(EXERCISE REQUIREMENTS):
Copy every line below that has the word "most" in it.

Extracted data entries

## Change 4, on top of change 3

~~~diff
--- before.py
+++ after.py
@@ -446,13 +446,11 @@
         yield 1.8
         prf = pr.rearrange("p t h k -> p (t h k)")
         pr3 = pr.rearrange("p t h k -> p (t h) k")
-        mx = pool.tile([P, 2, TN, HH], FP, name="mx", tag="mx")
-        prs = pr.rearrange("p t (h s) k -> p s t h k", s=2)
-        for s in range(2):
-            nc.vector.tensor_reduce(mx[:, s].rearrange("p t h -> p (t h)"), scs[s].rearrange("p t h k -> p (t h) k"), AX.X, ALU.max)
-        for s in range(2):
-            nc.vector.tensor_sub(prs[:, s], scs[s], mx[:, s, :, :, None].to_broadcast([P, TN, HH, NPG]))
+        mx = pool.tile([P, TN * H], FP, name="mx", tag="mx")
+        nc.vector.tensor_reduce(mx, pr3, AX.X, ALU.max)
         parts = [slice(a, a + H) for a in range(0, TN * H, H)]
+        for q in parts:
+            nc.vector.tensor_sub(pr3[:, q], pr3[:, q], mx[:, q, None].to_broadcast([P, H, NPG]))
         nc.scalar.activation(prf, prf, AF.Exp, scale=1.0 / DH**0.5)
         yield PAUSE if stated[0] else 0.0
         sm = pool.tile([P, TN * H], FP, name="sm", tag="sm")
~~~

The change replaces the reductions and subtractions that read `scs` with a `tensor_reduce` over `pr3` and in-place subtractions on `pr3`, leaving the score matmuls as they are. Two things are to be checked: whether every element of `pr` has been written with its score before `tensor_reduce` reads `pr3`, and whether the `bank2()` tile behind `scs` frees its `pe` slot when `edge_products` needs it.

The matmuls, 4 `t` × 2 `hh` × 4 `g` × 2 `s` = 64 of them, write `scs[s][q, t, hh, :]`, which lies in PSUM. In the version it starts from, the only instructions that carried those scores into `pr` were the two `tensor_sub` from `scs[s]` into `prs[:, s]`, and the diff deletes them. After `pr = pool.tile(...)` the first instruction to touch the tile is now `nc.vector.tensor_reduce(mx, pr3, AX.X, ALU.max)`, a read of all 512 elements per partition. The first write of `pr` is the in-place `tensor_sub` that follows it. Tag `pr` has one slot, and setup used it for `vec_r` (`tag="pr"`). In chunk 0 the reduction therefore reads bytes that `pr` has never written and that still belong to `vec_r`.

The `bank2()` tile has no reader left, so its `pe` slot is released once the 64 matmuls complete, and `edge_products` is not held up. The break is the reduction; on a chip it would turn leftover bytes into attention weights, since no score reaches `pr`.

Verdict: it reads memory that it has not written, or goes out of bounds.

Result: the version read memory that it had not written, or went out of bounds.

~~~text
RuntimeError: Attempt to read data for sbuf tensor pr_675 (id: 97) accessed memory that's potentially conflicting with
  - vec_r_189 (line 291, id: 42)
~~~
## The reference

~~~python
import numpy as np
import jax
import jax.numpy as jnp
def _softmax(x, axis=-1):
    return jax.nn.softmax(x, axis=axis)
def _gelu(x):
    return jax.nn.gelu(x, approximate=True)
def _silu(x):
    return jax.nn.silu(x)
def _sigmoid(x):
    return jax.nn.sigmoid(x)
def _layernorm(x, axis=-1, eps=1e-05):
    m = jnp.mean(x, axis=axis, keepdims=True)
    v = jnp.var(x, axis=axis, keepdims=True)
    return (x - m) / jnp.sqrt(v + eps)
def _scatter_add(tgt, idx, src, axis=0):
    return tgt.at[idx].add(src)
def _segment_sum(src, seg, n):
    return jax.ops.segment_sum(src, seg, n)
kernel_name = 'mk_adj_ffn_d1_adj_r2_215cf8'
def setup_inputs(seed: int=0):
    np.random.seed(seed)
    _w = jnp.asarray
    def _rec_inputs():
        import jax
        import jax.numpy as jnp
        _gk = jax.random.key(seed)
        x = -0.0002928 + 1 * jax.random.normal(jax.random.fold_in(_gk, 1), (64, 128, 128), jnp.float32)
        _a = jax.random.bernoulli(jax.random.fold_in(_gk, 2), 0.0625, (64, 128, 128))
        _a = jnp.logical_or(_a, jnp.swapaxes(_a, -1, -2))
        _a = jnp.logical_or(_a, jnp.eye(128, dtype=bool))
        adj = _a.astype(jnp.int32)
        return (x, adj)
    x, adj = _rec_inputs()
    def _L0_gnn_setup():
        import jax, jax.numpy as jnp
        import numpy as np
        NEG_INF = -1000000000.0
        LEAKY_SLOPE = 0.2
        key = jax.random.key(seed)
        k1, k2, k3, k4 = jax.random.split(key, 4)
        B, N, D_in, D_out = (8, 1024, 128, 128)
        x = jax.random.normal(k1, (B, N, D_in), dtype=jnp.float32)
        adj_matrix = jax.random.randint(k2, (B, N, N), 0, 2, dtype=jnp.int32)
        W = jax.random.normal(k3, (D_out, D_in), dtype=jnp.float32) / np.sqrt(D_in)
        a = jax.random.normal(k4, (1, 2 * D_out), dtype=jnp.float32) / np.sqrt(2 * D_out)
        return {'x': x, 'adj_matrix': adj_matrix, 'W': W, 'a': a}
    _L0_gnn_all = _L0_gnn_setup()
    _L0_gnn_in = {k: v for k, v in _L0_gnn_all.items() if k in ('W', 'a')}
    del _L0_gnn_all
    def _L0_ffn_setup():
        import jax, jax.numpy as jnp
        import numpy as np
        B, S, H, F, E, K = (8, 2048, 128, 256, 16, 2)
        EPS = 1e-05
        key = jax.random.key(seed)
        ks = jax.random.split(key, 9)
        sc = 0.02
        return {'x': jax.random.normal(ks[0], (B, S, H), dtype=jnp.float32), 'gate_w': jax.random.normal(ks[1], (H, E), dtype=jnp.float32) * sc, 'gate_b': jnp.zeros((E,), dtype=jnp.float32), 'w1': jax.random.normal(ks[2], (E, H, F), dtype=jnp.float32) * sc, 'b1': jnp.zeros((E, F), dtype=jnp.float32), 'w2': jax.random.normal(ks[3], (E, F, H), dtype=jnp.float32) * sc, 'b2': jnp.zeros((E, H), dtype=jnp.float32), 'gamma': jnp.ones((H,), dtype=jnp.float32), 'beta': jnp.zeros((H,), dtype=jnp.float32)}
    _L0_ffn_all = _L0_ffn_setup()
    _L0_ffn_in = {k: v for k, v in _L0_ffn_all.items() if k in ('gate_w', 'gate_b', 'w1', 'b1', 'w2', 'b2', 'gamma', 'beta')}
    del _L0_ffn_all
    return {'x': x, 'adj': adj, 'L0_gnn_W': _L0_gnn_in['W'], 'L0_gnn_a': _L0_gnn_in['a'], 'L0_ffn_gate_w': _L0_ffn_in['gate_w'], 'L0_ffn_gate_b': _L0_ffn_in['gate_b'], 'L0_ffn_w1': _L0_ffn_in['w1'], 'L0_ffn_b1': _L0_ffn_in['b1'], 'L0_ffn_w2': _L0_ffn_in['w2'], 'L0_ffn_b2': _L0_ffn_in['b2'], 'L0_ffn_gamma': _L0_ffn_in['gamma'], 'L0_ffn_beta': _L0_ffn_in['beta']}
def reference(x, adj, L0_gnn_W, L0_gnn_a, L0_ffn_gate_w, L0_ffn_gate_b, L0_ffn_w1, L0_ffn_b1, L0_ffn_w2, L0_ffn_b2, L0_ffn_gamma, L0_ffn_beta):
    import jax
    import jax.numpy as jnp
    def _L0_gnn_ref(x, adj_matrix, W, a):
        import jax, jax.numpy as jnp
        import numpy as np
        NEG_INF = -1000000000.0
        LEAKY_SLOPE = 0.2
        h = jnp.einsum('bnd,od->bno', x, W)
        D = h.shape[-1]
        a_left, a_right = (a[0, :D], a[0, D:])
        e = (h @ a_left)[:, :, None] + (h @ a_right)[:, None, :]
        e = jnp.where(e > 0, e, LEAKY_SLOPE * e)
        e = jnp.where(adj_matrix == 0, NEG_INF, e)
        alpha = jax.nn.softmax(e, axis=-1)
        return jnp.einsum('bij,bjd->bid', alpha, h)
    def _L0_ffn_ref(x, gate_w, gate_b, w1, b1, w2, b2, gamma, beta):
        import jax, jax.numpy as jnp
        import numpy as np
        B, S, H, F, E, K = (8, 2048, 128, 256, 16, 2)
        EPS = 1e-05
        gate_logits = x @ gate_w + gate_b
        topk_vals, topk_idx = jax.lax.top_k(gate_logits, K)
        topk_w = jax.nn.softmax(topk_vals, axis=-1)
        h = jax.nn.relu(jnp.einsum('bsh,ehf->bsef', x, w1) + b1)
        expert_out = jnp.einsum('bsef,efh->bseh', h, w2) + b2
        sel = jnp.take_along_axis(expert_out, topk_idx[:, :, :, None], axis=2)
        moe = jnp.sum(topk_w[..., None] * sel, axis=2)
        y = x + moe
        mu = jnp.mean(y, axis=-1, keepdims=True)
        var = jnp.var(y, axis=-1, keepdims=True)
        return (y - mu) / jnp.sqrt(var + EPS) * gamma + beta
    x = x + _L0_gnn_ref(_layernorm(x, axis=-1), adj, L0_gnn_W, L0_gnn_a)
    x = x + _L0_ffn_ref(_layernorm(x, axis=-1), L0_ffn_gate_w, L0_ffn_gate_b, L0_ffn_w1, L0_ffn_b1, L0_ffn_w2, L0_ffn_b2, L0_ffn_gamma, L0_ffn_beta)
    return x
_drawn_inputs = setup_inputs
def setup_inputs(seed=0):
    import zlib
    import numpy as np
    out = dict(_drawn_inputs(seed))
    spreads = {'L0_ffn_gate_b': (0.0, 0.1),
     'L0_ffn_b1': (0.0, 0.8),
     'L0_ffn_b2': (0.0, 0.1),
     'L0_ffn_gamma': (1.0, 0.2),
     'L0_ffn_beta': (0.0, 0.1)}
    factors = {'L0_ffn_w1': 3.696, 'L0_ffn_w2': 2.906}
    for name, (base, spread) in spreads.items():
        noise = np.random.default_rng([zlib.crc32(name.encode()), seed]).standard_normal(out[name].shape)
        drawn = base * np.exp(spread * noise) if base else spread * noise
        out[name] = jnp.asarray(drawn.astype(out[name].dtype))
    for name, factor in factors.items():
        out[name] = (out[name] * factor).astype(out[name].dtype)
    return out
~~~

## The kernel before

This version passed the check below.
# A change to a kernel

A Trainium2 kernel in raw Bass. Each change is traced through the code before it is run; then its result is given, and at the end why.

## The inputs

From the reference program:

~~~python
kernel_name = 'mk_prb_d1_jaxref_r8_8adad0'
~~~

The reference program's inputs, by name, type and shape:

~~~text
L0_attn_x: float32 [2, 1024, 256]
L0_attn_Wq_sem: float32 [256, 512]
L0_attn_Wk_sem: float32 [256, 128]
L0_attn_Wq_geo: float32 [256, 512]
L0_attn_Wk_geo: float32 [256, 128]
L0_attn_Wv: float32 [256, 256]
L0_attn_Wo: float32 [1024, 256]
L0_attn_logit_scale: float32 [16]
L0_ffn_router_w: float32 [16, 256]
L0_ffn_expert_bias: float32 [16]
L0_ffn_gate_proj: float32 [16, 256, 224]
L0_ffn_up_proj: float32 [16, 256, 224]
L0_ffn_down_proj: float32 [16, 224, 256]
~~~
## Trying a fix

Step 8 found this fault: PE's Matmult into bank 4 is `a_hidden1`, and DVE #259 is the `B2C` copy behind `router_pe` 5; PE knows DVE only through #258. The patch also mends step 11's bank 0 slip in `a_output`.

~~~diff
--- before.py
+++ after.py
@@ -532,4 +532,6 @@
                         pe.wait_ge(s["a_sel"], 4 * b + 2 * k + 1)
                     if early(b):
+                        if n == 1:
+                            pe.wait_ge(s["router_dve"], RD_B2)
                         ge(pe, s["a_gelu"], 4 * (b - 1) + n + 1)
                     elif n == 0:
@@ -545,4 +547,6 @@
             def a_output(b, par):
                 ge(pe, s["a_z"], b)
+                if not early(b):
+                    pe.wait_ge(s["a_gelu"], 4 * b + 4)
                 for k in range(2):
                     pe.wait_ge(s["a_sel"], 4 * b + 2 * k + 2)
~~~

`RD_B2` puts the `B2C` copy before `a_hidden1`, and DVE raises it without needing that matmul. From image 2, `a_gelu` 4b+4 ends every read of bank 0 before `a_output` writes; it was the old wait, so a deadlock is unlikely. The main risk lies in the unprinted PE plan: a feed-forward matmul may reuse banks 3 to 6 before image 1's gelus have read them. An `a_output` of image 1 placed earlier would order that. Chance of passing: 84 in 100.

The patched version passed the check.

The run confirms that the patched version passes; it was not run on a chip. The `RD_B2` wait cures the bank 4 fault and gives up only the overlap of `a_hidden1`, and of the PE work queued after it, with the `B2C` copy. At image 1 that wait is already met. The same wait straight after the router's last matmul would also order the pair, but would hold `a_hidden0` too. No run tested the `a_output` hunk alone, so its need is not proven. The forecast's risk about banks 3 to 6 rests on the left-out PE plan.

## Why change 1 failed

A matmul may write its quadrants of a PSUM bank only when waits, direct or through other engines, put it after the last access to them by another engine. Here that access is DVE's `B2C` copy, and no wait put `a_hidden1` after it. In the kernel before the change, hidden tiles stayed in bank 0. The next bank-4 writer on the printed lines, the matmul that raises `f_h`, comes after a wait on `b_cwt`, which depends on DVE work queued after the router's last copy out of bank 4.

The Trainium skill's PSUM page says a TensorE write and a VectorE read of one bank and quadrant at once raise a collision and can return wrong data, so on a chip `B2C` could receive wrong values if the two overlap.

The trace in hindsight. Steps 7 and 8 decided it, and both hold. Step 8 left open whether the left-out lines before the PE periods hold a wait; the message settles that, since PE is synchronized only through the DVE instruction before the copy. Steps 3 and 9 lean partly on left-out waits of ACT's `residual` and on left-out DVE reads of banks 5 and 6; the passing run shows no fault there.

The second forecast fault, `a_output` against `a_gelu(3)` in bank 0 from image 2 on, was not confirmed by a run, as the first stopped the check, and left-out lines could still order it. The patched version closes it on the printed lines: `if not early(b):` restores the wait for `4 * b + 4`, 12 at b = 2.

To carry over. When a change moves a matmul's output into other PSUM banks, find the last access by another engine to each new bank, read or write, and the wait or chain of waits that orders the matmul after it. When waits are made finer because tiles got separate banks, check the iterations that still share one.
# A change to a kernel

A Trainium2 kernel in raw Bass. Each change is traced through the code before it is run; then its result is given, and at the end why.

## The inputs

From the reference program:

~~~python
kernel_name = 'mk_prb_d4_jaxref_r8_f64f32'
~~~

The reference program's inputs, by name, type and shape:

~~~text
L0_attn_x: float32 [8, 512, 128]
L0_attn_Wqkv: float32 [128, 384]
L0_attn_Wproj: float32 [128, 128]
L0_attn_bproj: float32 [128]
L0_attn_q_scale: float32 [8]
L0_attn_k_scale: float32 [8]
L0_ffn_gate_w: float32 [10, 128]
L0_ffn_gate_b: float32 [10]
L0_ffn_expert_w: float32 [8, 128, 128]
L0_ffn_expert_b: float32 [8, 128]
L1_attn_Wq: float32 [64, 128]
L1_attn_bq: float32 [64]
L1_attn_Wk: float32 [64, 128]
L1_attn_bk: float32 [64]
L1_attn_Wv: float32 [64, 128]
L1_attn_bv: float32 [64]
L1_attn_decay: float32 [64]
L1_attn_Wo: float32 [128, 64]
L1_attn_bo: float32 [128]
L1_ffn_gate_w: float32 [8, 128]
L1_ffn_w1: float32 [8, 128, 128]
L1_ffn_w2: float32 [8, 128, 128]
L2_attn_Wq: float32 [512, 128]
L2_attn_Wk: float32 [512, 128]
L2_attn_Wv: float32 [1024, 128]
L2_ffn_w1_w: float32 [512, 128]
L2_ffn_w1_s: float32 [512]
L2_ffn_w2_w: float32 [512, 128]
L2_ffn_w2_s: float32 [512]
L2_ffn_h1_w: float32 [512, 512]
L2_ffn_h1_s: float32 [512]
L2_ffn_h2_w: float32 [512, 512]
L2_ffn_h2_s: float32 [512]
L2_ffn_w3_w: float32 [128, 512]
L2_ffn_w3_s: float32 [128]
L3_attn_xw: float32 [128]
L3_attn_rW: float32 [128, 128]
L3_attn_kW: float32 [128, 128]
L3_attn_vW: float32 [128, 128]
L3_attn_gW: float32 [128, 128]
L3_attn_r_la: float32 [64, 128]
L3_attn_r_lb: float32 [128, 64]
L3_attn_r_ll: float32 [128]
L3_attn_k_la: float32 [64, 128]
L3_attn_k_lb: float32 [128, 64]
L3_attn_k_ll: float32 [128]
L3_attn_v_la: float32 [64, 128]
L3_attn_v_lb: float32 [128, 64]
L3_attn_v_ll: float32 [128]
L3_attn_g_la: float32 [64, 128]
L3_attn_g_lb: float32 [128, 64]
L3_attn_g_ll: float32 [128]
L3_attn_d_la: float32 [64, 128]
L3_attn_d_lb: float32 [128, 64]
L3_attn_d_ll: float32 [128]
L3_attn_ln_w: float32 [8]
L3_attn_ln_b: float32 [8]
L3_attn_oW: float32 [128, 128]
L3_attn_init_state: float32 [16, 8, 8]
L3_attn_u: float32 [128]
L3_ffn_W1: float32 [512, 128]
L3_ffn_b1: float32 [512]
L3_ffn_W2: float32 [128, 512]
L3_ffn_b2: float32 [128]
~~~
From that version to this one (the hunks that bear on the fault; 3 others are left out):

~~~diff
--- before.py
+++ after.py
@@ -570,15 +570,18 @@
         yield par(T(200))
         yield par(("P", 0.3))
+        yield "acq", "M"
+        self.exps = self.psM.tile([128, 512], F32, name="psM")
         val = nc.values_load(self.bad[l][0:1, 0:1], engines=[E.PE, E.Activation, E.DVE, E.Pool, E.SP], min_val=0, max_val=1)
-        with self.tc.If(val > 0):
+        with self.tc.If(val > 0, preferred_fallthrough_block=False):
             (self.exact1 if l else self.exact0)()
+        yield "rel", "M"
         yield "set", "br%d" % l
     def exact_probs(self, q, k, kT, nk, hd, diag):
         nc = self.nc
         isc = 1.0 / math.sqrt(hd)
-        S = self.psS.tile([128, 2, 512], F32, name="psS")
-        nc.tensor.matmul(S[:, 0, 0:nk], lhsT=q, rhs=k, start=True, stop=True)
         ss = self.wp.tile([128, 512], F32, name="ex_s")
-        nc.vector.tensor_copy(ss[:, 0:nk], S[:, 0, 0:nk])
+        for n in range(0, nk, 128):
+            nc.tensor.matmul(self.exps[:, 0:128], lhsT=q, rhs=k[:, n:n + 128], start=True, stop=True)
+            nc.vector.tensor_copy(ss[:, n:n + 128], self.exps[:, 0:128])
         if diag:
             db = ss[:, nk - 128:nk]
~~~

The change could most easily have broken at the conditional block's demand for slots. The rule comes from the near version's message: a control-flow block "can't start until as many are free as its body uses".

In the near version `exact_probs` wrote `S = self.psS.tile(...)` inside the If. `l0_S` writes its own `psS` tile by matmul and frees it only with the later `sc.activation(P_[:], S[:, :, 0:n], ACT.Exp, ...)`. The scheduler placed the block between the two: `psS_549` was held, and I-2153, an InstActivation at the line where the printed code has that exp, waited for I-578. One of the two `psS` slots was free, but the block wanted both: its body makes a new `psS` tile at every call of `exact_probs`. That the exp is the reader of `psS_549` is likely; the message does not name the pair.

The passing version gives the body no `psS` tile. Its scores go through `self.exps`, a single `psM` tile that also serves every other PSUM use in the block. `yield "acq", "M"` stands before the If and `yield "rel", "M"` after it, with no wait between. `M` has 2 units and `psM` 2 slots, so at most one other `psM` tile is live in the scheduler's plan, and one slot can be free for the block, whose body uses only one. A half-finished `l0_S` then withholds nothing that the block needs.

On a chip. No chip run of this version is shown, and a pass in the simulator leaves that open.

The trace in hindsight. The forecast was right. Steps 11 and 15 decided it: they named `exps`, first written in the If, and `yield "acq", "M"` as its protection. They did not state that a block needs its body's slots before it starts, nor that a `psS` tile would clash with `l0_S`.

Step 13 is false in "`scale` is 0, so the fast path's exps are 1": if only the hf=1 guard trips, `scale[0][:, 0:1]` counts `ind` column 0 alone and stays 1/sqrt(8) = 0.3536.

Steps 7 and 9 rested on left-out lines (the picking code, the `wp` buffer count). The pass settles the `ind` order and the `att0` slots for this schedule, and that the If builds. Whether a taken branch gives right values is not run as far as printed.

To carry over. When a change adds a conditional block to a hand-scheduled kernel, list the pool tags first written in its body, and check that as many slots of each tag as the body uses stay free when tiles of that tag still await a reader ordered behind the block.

(SOLUTION):
The change could most easily have broken at the conditional block's demand for slots. The rule comes from the near version's message: a control-flow block "can't start until as many are free as its body uses".
The passing version gives the body no `psS` tile. Its scores go through `self.exps`, a single `psM` tile that also serves every other PSUM use in the block. `yield "acq", "M"` stands before the If and `yield "rel", "M"` after it, with no wait between. `M` has 2 units and `psM` 2 slots, so at most one other `psM` tile is live in the scheduler's plan, and one slot can be free for the block, whose body uses only one. A half-finished `l0_S` then withholds nothing that the block needs.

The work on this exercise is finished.